PDA

View Full Version : Goddamn fucking regexs


dv8ed
19-03-2005, 04:32:49
Ok...anybody know how to run fucking regular expressions in PHP? I have a string full of HTML with a bunch of nested tables inside...all I want are the tables. So basically, the format is:

junk
<table>good stuff<table>good stuff</table></table>
junk

So I know I need to match everything before the first <table in the string and everything after the last </table> and replace them both with an empty string. Right? I can't just do a match because the tables are nested. Except I've never quite figured regexs out, especially in PHP, so I can't write the damn search string. Especially not at 11:30 on a Friday night.

Can anybody help?

Qaj the Fuzzy Love Worm
19-03-2005, 04:49:09
Set up a function that gets called recursively. And for God's sake, learn to use Google :)
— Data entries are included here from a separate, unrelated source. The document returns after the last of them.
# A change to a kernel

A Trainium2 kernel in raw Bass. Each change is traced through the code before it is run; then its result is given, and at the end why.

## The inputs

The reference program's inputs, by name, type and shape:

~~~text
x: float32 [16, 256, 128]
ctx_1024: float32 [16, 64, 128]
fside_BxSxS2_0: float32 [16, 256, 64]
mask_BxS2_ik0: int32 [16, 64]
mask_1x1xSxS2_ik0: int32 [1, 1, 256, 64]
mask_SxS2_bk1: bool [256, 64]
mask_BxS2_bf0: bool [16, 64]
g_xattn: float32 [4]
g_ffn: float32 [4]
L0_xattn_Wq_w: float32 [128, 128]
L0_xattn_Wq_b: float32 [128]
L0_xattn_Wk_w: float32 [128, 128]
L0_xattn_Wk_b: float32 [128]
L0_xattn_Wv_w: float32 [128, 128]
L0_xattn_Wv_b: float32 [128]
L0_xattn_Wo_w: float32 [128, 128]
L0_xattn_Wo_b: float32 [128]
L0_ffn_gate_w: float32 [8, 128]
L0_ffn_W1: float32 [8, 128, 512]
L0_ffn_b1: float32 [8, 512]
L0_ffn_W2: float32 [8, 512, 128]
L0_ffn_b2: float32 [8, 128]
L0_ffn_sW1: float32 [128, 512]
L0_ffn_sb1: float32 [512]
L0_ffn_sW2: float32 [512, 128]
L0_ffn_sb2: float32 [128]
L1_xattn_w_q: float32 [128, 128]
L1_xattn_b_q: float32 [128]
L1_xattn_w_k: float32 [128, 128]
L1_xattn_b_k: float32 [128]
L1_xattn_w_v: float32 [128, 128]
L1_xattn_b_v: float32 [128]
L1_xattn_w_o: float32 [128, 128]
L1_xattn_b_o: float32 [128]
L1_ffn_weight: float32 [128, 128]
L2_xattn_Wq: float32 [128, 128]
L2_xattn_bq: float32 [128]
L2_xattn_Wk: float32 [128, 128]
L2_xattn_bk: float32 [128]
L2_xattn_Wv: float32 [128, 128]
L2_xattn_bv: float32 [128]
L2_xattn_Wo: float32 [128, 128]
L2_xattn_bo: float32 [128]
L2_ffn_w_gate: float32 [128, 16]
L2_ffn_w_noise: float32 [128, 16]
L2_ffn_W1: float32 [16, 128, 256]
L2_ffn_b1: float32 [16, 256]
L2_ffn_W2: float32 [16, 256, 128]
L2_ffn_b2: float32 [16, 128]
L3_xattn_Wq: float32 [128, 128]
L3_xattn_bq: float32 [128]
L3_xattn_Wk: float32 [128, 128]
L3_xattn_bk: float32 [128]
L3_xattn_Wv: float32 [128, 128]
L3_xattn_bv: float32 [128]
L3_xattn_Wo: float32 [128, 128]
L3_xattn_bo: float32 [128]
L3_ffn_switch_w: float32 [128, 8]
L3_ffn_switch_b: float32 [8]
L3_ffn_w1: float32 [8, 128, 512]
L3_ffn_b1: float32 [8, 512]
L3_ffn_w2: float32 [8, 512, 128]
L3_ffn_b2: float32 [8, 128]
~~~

http://webreference.com/programming/php/regexps/

dv8ed
19-03-2005, 05:00:03
I think I've been through that exact page before...obviously, I'm stupid.

Won't it break if it's recursive, though, since the first </table> it runs into won't match up with the first <table> it runs into? I don't see how to specify to search for the last </table> in the string, I guess.
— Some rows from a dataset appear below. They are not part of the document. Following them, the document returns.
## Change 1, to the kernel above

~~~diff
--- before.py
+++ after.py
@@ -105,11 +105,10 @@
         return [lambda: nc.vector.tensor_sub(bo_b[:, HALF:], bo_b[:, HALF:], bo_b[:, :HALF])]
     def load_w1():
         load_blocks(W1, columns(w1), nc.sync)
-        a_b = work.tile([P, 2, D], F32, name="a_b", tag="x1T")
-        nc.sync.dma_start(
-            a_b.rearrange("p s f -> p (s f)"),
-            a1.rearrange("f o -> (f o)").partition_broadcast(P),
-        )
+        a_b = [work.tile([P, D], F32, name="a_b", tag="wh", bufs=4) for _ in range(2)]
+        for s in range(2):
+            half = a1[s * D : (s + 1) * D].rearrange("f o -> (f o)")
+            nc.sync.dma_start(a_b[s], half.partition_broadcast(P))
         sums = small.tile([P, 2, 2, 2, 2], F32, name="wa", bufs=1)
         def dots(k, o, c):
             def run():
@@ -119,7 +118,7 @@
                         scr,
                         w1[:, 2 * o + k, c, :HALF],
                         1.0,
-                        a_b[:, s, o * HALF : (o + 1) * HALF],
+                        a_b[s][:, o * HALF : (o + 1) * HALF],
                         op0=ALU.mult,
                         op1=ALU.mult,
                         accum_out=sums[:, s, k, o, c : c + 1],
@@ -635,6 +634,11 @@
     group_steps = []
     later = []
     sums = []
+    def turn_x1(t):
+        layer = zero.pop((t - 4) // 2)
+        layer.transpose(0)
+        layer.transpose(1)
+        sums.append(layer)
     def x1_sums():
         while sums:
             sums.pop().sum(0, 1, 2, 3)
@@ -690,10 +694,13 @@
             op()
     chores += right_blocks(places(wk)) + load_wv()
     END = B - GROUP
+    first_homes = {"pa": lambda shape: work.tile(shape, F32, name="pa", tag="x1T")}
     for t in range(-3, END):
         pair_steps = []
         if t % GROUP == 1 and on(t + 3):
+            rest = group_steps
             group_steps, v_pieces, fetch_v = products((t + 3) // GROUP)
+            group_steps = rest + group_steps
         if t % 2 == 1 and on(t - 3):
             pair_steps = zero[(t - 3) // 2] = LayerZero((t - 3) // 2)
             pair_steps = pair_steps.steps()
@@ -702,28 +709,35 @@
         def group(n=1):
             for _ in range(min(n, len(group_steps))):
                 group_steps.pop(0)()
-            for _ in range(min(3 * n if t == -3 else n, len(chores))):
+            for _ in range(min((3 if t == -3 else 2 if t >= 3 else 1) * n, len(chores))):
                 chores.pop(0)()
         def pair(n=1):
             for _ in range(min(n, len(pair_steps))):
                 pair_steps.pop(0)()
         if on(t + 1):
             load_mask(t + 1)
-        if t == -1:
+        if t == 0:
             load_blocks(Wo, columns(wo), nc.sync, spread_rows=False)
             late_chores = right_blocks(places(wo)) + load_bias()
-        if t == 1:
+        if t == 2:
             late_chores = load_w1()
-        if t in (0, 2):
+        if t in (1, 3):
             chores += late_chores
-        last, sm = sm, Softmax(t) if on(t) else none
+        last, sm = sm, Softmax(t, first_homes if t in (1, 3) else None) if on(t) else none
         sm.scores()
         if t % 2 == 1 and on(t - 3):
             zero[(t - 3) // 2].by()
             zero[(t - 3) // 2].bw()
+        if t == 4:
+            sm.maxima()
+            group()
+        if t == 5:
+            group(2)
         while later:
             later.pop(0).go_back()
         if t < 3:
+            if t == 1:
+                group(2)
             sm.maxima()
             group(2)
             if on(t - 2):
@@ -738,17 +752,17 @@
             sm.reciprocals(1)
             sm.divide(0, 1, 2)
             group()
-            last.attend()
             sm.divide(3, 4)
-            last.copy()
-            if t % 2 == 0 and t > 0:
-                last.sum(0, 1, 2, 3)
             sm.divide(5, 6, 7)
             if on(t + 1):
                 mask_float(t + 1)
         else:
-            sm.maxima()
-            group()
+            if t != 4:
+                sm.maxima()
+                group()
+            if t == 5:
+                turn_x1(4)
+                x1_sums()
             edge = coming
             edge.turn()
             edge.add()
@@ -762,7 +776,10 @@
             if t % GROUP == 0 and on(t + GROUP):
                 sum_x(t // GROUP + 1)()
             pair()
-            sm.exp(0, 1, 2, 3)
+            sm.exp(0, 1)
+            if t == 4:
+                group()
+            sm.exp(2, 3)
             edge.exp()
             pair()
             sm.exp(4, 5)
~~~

Edit: Duh! Don't drink and program! But it still seems like it would be easier to just trim from both ends than to recursively search the string...

Sir Penguin
19-03-2005, 06:12:54
Why won't "<table>.*</table>" work?

SP

Qaj the Fuzzy Love Worm
19-03-2005, 06:35:49
Because he presumably wants to strip the inner table gumf out as well, and he didn't specify how many levels of nested tables there were?

So from what I can gather, with the example

blahblah<table>goodstuff1<table>goodstuff2<table>goodstuff3</table>goodstuff2</table>goodstuff1</table>blahblah, he'd either want the following results:

(1)
goodstuff1goodstuff2goodstuff3goodstuff2goodstuff1

in which case a single regexp for the first and last <table></table> tags would work, followed by a simple string replace on all remaining tags, or

(2)
a set of reponses thus

<table>goodstuff1<table>goodstuff2<table>goodstuff3</table>goodstuff2</table>goodstuff1</table>

<table>goodstuff2<table>goodstuff3</table>goodstuff2</table>

<table>goodstuff3</table>

goodstuff3


It's unclear the result he's going for though.

dv8ed
19-03-2005, 06:51:58
This worked:
preg_match("/<table[\s\S]*<\/table>/i", $haystack, $out);

Which is what I started with...but I'm using a damn xmlhttprequest library that's apparently adding extra characters to whatever I get back from it and causing JS errors. So I had it right the first time, I just thought I didn't because I never get regexs right the first time.